Three of the added vulnerabilities were found in the Veritas Backup Exec Agent software and were used by threat actors to deploy ransomware, another one was exploited as zero-day as part of an exploit chain that targeted Samsung’s web browser, and the fifth one was used to escalate privileges on Windows machines.

Three Vulnerabilities Exploited by BlackCat Ransomware

Only one of the five vulnerabilities that CISA added to the list of Known Exploited Vulnerabilities (KEV) today was classified as significant, a flaw in Veritas’ data protection software that permits remote access and command execution with elevated privileges and is tracked as CVE-2021-27877.

Security researchers found that the aforementioned vulnerability was used by an ALPHV/BlackCat ransomware operations affiliate to gain initial access to a target network.

The attack also made use of the other two vulnerabilities affecting Veritas Backup Exec (CVE-2021-27876, CVE-2021-27878), allowing the attacker to access arbitrary files and run arbitrary commands on the system.

Veritas patched all three vulnerabilities all the way back in March 2021. Currently, thousands of Backup Exec instances are reachable over the public web.

Zero-Day Vulnerability Found Affecting Samsung’s Web Browser

A zero-day vulnerability leveraged against Samsung’s web browser was also added to the KEV catalog.

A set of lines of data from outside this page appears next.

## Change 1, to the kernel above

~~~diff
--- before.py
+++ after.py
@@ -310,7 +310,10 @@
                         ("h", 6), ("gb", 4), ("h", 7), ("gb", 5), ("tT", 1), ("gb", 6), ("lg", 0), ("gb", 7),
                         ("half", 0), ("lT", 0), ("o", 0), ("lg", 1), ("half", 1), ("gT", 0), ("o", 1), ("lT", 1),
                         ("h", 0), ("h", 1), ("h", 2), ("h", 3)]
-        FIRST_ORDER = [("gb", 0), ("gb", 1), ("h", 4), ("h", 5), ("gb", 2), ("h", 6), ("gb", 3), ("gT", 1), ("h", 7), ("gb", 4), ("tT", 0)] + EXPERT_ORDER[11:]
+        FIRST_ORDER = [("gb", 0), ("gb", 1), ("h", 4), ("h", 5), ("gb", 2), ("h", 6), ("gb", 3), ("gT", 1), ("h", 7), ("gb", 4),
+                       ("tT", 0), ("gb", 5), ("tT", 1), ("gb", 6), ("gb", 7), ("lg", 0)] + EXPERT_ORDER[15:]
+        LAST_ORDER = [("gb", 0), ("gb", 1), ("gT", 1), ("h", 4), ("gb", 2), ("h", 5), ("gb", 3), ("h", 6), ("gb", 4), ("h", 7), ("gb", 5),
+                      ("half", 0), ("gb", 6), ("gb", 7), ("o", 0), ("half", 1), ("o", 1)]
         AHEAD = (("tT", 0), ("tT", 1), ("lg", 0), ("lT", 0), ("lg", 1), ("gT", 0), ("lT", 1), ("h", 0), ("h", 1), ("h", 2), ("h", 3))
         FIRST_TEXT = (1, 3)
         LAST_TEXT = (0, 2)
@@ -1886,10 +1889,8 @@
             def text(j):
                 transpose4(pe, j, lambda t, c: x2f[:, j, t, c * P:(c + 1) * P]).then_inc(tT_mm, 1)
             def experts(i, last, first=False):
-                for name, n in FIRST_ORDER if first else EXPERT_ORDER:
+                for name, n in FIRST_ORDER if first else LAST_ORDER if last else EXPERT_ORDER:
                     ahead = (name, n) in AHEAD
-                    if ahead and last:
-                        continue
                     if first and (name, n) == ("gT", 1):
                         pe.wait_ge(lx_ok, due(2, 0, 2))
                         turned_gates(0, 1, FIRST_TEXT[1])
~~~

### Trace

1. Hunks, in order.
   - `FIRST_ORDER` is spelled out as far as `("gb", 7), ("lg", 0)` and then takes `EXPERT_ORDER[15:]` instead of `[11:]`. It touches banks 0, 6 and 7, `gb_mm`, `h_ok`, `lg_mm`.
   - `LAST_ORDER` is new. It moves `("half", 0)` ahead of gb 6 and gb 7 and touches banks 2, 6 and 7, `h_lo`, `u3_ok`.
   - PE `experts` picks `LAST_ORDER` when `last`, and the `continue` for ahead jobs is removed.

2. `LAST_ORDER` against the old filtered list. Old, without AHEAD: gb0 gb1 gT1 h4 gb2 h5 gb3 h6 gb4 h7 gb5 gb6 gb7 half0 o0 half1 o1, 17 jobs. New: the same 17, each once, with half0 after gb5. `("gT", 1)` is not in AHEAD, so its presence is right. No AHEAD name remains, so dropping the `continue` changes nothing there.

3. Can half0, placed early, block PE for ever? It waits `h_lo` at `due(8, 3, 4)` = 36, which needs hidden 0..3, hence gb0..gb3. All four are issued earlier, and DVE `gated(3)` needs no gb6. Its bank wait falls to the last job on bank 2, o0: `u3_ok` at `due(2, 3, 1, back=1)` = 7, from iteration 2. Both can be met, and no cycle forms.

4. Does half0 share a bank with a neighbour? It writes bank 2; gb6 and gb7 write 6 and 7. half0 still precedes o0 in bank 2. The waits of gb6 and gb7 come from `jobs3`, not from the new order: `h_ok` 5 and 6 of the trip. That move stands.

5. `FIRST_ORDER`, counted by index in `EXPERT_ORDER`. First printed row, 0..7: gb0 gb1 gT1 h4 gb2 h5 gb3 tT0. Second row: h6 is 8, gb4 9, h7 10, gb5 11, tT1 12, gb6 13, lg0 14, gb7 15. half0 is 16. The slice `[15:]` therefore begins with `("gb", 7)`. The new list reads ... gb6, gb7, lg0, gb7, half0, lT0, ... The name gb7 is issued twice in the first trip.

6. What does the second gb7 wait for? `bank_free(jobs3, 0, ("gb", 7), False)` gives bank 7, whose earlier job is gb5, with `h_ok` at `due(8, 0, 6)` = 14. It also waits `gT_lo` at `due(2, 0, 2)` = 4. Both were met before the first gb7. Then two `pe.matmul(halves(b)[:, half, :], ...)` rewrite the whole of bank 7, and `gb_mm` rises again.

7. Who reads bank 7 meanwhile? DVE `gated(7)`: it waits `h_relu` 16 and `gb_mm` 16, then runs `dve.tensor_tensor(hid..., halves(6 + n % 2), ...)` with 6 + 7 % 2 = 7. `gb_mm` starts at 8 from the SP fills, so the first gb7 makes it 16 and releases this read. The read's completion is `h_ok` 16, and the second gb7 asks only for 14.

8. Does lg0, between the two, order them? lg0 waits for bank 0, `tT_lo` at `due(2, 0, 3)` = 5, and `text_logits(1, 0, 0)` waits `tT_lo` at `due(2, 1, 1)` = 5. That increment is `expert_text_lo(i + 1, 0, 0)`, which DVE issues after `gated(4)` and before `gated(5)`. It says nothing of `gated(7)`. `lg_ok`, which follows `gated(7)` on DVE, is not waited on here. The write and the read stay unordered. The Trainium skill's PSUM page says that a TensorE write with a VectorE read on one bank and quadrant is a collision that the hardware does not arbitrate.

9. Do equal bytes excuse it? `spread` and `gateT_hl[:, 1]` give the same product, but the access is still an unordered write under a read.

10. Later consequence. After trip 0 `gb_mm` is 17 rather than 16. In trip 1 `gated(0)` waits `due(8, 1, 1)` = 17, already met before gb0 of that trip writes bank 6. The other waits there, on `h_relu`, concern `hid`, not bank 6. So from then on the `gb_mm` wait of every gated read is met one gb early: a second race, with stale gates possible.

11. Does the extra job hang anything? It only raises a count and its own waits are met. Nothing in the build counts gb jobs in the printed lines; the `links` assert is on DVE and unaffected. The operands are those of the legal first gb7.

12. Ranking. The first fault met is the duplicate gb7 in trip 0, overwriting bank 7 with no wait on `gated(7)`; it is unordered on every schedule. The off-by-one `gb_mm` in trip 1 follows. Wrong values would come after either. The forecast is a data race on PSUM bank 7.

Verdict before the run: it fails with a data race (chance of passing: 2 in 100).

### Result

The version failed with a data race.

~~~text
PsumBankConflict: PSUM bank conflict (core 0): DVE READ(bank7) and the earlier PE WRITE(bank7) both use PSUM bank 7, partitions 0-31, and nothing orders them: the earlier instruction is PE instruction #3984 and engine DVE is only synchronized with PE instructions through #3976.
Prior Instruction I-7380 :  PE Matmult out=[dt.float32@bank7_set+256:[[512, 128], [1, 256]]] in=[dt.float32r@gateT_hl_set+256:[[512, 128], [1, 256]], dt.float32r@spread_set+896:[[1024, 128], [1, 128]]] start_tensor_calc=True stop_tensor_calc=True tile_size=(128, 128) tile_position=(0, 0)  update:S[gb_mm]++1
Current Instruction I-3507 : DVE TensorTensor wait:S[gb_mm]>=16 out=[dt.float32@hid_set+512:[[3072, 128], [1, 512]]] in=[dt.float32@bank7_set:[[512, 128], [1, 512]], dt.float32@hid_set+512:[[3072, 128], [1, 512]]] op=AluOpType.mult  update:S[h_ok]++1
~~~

The flaw is being tracked as CVE-2023-26083 and affects the Mali GPU driver from Arm.

The security flaw is an information leak that permits the exposure of critical kernel metadata and was a component of an exploit chain that delivered commercial spyware in a campaign that Google’s Threat Analysis Group (TAG) first identified in December 2022.

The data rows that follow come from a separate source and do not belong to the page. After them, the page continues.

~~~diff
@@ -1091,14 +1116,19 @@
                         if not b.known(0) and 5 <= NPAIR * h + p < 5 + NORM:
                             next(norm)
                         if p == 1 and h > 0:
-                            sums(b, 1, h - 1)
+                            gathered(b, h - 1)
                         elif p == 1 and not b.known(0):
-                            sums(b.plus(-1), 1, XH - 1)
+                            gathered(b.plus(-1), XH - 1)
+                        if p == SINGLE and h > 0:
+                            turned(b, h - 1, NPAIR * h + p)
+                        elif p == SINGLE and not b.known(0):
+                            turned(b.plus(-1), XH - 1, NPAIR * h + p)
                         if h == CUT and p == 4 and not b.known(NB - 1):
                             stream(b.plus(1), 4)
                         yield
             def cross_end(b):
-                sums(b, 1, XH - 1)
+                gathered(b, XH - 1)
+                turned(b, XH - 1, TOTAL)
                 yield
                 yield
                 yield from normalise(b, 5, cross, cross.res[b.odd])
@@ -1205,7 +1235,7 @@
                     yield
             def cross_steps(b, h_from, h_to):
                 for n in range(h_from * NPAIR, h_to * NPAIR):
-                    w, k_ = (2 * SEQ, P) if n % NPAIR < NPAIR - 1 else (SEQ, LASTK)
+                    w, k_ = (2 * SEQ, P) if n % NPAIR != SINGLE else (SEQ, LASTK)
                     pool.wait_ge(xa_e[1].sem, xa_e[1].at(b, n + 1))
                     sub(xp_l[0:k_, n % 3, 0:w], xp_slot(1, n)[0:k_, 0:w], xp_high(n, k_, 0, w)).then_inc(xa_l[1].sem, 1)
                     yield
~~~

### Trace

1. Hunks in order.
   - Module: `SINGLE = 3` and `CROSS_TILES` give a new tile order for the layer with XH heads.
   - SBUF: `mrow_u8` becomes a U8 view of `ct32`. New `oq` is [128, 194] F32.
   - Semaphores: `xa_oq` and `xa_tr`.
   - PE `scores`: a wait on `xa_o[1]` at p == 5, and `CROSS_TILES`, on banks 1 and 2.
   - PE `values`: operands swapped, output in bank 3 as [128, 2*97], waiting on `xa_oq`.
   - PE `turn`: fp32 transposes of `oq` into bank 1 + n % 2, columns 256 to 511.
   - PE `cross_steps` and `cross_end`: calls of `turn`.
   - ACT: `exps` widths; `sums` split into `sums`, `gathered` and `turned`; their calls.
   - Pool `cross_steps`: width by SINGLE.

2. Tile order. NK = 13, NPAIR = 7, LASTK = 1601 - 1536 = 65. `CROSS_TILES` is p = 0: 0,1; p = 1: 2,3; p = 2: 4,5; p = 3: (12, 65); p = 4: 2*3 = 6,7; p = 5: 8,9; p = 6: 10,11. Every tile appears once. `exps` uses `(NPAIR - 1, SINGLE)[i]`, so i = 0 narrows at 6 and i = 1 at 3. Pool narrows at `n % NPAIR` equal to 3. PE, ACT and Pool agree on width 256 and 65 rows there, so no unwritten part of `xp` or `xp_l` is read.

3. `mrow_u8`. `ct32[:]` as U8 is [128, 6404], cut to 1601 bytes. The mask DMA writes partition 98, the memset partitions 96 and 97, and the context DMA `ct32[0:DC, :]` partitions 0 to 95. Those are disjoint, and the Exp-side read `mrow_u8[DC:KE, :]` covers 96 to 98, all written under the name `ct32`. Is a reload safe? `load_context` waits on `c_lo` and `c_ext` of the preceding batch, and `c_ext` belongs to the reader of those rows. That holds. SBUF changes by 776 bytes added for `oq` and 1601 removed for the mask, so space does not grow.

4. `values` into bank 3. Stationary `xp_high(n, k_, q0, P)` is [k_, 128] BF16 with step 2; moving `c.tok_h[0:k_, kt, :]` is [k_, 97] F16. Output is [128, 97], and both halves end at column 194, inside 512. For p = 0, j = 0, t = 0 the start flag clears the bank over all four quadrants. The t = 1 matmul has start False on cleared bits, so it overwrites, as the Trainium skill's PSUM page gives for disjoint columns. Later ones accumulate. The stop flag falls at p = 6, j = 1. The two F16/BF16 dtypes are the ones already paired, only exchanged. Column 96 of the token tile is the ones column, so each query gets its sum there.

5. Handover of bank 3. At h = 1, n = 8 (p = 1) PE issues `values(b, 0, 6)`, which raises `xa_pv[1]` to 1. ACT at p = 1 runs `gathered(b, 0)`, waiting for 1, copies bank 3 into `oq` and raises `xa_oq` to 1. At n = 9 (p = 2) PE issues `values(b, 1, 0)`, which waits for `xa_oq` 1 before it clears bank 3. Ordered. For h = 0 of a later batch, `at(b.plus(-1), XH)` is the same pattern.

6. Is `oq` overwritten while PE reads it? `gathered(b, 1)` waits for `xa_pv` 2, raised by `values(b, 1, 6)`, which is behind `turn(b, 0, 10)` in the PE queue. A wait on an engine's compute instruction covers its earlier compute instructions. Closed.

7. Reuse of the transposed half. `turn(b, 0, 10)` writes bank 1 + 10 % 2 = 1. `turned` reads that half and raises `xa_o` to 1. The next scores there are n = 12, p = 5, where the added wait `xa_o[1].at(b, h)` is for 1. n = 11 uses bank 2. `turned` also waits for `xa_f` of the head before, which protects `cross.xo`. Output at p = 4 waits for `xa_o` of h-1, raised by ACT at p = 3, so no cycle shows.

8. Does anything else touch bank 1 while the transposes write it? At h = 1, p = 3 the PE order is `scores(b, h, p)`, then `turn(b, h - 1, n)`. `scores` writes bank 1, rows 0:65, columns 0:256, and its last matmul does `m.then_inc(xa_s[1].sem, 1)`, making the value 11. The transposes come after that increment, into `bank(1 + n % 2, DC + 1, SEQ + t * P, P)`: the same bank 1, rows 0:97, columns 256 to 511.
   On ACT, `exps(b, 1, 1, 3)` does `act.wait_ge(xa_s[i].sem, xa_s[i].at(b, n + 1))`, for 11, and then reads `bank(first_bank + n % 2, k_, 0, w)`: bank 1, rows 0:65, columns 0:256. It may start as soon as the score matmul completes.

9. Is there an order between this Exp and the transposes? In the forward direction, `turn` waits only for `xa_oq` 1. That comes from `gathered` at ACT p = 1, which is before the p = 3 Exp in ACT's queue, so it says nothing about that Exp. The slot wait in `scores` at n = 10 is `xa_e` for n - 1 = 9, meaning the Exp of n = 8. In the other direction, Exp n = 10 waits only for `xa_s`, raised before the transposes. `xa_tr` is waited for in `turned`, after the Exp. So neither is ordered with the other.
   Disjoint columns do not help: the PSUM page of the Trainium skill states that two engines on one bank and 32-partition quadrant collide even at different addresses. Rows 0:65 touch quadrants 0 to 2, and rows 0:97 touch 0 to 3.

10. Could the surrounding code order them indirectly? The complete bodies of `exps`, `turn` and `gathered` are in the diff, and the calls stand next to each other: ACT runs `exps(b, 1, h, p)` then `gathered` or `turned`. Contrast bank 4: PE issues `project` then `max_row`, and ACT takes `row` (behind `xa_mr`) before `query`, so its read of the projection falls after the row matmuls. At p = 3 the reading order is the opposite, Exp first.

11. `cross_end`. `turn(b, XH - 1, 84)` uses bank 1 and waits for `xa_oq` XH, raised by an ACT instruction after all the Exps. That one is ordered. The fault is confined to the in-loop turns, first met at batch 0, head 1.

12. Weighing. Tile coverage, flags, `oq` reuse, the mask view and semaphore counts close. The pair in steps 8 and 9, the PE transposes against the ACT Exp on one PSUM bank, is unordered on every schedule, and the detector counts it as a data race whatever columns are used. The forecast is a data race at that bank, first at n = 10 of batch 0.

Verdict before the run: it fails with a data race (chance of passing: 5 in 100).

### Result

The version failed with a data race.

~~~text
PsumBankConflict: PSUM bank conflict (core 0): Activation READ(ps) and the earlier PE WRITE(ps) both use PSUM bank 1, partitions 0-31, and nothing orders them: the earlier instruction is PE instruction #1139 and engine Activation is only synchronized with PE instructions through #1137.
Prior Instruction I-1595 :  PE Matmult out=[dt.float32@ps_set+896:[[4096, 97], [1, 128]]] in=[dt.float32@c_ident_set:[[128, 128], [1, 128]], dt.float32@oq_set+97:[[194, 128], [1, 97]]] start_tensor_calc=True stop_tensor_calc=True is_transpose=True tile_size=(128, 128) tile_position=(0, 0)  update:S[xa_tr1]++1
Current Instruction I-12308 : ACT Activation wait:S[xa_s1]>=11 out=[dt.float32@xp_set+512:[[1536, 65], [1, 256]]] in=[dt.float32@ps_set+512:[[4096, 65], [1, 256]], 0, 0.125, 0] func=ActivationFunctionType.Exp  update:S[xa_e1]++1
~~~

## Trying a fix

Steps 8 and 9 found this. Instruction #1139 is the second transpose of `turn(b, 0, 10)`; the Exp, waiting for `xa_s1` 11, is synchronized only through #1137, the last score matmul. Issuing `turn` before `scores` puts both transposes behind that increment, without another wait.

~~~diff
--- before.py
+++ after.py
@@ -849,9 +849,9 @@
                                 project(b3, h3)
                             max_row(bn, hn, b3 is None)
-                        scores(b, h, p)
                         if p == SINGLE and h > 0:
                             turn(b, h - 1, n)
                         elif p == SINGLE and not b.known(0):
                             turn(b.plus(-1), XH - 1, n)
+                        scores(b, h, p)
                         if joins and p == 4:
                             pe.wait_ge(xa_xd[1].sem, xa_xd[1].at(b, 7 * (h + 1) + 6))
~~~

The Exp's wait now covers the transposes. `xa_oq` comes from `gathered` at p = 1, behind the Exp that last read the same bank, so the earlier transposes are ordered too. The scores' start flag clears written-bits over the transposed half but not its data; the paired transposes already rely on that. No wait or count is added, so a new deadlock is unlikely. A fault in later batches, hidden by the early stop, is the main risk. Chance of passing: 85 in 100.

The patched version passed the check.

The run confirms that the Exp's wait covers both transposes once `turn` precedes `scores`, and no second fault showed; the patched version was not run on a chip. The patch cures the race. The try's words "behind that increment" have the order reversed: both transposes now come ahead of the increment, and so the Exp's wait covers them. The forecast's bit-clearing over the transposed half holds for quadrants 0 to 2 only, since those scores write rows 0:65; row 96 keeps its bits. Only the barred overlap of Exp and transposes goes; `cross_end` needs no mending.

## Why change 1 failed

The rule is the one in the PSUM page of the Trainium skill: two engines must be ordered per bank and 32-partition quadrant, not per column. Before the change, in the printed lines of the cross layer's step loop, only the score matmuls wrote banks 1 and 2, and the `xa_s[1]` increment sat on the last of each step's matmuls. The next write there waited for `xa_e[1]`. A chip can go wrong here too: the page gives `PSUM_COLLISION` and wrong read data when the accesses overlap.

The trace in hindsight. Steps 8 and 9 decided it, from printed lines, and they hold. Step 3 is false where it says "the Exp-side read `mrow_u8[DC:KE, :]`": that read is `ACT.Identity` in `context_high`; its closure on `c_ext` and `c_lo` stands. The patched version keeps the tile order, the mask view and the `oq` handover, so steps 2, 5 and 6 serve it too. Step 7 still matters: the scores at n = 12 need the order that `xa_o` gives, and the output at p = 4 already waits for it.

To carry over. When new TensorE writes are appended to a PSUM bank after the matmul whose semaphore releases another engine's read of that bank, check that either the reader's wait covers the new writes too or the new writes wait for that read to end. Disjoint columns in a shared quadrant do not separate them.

The other vulnerabilities used in the exploit chain, some of which were zero-days at the time of the assault, were cataloged by CISA in a prior KEV update at the end of March.

The fifth and final vulnerability recently highlighted by CISA is CVE-2019-1388, a flaw impacting the Microsoft Windows Certificate Dialog, known to be used in attacks impacting run processes with elevated privileges on a previously compromised machine.

CISA gave federal agencies in the U.S. time until April 28th to check if their systems are impacted by the newly added vulnerabilities, and to apply the required updates.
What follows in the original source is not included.